En 3050, ça ne rigole pas sur la planète Terre. Le Clergétat domine la société et impose sa morale rigoriste aux hommes.
Hal Yarrow qui n’en peut plus de la bigoterie de sa femme file de bon coeur en mission sur la planète Ozagen. Il ne sait pas que là-bas, il va tomber amoureux d’une belle et mystérieuse alien, la séduisante Jeannette.
Une romance impossible, condamnée par ses contemporains et qui, en plus, lui réservera une étonnante et dramatique surprise.
Même dans un lointain futur, les barrières sociales et raciales ne s’effacent pas comme cela !

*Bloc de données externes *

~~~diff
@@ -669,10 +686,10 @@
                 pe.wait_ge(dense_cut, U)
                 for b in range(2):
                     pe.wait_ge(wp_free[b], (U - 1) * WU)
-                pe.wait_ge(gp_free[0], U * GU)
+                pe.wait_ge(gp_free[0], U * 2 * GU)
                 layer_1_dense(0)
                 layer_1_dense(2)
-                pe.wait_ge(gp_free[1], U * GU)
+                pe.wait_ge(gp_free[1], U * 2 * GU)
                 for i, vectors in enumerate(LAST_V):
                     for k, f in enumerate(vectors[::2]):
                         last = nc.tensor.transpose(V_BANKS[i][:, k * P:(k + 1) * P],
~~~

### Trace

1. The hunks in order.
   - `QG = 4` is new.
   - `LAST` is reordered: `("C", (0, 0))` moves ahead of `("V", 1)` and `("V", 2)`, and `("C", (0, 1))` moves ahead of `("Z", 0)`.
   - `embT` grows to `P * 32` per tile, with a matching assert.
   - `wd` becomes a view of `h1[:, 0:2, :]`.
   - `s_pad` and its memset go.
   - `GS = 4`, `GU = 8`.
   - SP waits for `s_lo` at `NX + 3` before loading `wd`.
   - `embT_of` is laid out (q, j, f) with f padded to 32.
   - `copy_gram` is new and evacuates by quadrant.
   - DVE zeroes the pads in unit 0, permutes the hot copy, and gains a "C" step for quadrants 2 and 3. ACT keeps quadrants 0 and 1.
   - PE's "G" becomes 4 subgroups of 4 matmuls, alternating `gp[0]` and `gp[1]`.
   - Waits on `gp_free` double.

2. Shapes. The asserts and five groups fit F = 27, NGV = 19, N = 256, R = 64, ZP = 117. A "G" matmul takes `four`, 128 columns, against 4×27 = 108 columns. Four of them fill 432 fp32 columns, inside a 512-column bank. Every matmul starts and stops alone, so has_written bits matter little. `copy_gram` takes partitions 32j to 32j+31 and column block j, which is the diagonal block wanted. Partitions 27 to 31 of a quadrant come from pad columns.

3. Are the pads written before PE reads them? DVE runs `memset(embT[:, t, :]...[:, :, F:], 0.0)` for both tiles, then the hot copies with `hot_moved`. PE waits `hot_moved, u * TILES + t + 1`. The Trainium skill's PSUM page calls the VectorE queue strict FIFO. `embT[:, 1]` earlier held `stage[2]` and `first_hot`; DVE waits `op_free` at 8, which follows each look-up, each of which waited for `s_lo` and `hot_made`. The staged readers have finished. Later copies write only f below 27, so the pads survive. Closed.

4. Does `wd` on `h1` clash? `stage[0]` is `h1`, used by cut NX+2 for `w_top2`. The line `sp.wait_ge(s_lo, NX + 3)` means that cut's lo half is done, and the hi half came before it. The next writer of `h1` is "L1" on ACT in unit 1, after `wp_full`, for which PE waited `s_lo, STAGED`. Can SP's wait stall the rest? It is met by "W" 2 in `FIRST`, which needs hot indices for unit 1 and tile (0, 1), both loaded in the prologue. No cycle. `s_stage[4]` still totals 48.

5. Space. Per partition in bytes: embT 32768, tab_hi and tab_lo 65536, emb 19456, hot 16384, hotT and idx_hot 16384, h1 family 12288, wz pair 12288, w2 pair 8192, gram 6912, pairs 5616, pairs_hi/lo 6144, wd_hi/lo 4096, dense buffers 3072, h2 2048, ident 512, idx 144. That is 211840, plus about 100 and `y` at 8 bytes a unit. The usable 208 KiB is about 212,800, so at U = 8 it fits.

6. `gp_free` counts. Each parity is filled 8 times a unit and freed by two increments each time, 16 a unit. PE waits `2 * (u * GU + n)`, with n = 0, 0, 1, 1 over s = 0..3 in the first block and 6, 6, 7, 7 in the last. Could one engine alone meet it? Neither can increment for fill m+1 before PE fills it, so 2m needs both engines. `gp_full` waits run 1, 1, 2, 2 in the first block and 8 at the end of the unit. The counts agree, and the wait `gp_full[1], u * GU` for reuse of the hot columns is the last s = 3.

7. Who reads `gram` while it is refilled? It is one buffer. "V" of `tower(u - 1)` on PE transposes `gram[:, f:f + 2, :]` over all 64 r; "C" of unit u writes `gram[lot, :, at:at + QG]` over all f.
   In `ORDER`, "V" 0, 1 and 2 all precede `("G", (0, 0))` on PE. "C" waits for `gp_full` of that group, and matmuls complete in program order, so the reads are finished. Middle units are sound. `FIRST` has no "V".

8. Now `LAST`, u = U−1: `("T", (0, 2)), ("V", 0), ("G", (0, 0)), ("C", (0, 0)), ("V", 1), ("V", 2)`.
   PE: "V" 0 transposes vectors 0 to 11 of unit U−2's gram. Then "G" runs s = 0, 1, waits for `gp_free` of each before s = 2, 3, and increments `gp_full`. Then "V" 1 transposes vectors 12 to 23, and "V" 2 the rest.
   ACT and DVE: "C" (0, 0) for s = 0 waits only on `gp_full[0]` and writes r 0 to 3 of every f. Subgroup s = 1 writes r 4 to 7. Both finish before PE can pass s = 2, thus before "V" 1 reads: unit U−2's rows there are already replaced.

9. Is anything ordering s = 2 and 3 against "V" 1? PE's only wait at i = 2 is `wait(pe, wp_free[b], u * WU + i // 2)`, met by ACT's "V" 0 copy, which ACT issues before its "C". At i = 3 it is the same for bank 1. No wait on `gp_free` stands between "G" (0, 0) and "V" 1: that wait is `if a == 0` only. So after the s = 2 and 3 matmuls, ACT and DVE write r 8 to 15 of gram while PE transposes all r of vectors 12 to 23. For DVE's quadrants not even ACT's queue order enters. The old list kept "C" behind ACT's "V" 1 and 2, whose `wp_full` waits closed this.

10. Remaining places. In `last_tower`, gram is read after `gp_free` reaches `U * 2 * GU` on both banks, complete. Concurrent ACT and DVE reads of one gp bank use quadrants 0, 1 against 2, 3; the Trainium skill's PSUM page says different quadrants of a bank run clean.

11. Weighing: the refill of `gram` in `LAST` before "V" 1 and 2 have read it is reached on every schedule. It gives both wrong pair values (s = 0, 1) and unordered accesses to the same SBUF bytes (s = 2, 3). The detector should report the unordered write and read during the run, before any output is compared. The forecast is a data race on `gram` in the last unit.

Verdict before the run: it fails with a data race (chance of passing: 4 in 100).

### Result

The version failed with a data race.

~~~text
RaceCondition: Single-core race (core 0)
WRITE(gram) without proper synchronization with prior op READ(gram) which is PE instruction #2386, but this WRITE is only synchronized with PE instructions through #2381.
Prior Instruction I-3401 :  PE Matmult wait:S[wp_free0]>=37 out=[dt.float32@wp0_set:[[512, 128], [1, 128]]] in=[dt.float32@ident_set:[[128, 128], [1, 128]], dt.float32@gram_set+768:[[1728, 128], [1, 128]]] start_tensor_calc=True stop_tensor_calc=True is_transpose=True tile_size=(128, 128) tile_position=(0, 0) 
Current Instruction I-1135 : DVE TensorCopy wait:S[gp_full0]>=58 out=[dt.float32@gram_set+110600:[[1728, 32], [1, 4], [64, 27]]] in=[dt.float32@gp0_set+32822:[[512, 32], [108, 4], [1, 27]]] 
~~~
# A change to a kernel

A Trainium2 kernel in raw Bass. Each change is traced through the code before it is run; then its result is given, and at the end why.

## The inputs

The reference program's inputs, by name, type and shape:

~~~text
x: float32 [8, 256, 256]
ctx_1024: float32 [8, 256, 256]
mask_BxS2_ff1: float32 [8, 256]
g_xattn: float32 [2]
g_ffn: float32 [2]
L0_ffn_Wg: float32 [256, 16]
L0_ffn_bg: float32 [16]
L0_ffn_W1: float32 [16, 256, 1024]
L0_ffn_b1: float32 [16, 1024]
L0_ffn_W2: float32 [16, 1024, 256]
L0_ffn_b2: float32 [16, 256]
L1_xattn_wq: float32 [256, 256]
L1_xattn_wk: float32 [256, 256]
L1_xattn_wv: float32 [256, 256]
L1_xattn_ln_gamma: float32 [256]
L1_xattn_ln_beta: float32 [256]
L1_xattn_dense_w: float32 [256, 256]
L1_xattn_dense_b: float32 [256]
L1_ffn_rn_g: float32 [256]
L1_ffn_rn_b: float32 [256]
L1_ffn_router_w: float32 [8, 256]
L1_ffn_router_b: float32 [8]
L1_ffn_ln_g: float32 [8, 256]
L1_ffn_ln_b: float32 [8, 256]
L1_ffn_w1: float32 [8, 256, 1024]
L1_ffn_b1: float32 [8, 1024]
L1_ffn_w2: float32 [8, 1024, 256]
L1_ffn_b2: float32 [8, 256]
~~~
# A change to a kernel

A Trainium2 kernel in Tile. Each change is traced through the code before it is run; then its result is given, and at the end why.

LA CRITIQUE DE HERVÉ THIELLEMENT

Si j’en crois Sam Moskowitz, le préfacier du CLA, ce roman est basé sur la deuxième nouvelle publiée par Farmer en 1952, qui lui a permis d’obtenir le prix Hugo du nouvel auteur en 1953. C’était la première fois en SF que l’histoire était centrée sur la sexualité. Le retentissement a été important et a ouvert des portes jusque là restées fermées.

Ce roman est donc devenu aujourd’hui un classique et cette énième ré édition apparaît logique. Pourtant, n’en déplaise à certains, ce livre a vieilli et sa relecture, presque 40 ans après, est un peu décevante.

D’abord, le style est loin d’être fluide et il y a des passages pénibles à lire. De longs développements inutiles sur la linguistique sont particulièrement ennuyeux, comme tous ces mots imprononçables en langage extra-terrestre. Le début, qui nous plonge dans cette théocratie, le Clergétat, dans ce monde coercitif et pudibond où liberté et sexualité n’existent pas, m’a semblé très long et inutilement détaillé.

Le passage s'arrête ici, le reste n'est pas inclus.